- Exercise instructions -
Whenever a line in the entries below contains "update", copy that line.

Stored items
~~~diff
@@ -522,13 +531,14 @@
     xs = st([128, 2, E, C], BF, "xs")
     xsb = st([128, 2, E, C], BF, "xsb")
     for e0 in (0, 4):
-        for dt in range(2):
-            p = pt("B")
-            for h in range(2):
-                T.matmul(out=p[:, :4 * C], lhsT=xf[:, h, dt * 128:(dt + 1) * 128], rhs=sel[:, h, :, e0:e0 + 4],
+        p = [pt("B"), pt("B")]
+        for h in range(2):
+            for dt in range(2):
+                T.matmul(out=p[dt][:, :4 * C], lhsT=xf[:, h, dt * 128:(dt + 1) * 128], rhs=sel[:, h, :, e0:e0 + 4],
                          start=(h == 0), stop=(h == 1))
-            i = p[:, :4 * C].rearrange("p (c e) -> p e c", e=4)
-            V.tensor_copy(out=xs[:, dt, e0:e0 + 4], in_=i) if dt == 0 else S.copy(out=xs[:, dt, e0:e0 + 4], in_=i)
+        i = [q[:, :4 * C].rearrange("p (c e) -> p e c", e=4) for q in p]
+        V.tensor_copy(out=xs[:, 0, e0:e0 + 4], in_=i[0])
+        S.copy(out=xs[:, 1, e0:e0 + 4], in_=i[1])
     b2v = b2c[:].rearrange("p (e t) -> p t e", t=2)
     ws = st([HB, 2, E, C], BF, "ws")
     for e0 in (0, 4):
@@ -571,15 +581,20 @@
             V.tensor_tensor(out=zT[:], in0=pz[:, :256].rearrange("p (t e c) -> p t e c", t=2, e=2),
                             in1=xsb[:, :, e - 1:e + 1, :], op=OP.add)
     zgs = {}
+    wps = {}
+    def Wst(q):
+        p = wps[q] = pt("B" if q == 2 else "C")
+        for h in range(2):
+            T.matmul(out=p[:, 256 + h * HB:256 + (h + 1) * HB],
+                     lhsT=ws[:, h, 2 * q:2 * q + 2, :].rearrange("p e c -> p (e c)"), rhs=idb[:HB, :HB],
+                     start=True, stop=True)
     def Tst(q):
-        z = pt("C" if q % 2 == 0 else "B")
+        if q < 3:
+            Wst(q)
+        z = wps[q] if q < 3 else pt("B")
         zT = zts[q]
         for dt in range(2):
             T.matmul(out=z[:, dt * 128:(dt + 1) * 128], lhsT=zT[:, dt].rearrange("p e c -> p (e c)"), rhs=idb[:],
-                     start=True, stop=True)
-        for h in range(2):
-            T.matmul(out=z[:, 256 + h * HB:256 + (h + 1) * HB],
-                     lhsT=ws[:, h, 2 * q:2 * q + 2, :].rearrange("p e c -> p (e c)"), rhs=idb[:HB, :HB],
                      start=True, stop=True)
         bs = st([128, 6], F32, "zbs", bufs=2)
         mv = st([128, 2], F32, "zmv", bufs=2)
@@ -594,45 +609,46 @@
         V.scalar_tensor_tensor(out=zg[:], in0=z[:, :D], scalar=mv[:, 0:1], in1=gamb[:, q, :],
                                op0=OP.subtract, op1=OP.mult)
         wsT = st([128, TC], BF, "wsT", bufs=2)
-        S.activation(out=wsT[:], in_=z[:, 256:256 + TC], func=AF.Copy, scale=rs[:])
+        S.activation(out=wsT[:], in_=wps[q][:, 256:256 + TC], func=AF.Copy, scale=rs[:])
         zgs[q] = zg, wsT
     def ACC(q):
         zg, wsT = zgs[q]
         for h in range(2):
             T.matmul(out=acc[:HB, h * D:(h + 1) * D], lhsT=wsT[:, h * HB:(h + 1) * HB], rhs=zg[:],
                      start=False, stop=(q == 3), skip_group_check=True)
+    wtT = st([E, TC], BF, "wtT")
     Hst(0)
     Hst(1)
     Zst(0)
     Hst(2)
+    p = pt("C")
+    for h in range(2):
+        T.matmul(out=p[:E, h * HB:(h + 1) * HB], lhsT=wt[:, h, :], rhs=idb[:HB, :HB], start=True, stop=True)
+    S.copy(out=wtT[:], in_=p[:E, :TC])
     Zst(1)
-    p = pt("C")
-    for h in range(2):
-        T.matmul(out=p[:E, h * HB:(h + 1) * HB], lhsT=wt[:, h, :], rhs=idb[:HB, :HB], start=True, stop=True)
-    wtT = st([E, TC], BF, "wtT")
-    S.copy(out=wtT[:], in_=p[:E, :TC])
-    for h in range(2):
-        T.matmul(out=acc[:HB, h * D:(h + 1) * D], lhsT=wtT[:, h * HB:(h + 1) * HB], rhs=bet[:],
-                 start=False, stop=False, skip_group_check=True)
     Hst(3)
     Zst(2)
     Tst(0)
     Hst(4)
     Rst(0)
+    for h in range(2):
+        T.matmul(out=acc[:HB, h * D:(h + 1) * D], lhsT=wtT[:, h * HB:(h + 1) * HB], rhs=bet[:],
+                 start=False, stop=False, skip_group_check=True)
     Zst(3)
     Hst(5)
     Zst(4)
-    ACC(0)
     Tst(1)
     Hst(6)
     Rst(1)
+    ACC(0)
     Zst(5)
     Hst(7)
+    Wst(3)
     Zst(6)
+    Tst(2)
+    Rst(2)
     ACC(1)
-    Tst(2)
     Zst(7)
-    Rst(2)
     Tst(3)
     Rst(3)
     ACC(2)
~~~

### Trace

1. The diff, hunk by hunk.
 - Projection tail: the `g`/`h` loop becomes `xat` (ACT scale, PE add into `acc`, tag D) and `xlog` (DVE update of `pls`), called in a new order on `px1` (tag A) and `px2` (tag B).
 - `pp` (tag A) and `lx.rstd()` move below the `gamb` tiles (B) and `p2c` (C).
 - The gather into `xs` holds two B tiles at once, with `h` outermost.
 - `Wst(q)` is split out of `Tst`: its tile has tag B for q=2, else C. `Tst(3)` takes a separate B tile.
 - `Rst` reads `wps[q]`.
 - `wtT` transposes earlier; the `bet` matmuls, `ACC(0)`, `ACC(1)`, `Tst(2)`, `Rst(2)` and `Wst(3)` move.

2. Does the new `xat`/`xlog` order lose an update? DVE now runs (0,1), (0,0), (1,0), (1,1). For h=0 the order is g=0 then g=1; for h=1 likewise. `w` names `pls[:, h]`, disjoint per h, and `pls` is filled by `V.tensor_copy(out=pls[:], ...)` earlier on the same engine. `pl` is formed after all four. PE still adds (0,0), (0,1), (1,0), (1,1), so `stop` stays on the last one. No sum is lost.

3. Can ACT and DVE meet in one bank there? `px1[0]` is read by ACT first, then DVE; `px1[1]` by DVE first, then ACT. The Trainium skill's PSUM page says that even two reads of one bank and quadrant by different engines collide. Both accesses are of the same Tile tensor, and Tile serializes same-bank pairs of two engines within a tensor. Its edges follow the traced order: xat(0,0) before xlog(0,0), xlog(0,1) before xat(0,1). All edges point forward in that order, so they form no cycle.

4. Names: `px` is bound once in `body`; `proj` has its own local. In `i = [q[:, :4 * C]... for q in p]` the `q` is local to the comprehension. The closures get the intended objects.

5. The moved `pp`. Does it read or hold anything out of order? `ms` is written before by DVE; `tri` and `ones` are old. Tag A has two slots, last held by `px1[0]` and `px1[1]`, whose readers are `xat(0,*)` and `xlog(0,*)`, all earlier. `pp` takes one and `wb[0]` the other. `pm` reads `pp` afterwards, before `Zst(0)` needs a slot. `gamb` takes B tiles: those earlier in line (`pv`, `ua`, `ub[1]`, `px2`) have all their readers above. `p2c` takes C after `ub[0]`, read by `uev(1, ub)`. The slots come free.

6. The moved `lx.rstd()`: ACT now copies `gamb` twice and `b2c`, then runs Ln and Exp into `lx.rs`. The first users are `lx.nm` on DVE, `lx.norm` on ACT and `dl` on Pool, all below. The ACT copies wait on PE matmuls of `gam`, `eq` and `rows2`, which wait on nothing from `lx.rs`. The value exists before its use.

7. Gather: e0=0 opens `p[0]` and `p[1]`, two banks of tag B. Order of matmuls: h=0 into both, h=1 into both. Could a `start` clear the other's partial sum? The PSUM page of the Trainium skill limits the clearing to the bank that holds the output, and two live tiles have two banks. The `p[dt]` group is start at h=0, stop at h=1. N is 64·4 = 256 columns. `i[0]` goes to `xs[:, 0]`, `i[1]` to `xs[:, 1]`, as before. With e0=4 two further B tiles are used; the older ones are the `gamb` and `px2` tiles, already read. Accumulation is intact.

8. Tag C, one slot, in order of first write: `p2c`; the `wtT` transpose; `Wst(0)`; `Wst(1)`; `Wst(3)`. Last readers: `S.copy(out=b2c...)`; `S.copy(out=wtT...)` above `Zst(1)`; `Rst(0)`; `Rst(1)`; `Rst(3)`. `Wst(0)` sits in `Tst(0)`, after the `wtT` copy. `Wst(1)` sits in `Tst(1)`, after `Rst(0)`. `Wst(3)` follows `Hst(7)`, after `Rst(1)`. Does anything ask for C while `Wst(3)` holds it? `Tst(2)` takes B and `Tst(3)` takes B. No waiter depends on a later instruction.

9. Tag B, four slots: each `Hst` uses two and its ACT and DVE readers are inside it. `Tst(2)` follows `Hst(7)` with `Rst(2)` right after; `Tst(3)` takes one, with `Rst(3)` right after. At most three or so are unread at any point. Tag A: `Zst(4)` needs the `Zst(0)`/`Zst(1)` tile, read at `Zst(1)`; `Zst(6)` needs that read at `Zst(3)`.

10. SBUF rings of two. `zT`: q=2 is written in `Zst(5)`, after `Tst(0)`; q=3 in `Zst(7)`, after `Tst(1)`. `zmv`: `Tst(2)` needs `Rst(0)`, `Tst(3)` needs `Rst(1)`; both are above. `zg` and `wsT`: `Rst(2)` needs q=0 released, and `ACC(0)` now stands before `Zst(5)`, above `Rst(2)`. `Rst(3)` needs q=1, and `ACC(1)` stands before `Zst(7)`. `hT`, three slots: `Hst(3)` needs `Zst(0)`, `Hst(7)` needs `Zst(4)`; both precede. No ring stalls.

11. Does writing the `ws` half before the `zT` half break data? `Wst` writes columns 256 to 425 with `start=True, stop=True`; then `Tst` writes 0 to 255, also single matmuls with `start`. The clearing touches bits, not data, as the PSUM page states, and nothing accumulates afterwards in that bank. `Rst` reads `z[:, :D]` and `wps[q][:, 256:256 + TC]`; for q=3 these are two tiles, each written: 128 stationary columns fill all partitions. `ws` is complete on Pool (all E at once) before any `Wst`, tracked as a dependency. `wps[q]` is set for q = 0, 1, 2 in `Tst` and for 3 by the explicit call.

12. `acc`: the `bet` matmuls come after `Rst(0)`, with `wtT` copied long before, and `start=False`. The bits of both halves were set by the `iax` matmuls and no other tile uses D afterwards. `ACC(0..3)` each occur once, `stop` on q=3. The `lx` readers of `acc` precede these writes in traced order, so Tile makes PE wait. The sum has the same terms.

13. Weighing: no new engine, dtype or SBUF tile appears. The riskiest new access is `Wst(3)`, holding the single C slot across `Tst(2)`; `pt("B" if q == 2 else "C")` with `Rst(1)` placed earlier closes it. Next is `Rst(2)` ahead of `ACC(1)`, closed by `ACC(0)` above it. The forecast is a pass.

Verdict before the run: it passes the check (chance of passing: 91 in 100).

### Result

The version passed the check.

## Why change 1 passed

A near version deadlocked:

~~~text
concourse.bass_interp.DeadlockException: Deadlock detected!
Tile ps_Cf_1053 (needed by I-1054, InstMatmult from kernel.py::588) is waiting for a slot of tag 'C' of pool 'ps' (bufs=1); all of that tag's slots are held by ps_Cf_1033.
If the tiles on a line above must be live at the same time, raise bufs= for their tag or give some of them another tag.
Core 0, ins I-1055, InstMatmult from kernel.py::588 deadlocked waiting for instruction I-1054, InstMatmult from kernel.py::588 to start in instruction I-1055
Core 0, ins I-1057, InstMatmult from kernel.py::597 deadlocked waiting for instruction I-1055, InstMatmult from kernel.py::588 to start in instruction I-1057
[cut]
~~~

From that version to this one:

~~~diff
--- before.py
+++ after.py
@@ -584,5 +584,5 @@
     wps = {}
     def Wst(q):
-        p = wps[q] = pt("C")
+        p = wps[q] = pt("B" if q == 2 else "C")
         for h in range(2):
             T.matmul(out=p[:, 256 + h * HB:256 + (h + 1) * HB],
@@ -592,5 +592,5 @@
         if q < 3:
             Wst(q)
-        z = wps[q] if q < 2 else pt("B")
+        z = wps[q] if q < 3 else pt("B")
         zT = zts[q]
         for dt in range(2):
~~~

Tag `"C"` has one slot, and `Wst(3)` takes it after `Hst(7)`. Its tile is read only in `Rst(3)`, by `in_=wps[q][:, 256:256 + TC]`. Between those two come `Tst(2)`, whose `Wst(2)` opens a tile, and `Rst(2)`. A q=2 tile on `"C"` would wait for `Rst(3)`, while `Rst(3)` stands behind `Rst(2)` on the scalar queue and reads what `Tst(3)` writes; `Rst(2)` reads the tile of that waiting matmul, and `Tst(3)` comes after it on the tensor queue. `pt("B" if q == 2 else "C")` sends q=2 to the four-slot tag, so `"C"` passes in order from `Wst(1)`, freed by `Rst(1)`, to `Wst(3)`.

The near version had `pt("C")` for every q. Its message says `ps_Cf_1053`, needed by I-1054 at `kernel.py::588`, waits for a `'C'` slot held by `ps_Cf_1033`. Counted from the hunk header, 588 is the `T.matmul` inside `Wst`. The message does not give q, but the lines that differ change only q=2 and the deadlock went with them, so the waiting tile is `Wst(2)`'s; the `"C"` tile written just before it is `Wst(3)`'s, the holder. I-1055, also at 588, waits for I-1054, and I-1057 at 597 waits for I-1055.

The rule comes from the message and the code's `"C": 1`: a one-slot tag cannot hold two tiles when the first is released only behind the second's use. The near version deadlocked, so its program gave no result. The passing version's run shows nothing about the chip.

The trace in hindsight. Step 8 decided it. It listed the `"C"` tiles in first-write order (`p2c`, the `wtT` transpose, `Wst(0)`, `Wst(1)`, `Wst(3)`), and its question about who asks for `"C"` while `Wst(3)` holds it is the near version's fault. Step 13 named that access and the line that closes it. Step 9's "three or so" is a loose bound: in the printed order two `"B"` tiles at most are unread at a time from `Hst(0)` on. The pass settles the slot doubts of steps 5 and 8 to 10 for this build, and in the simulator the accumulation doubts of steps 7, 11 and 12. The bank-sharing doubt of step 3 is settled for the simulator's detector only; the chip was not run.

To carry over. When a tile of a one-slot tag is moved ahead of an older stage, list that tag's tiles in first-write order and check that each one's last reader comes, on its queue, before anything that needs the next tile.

- Response box -
 - Projection tail: the `g`/`h` loop becomes `xat` (ACT scale, PE add into `acc`, tag D) and `xlog` (DVE update of `pls`), called in a new order on `px1` (tag A) and `px2` (tag B).
2. Does the new `xat`/`xlog` order lose an update? DVE now runs (0,1), (0,0), (1,0), (1,1). For h=0 the order is g=0 then g=1; for h=1 likewise. `w` names `pls[:, h]`, disjoint per h, and `pls` is filled by `V.tensor_copy(out=pls[:], ...)` earlier on the same engine. `pl` is formed after all four. PE still adds (0,0), (0,1), (1,0), (1,1), so `stop` stays on the last one. No sum is lost.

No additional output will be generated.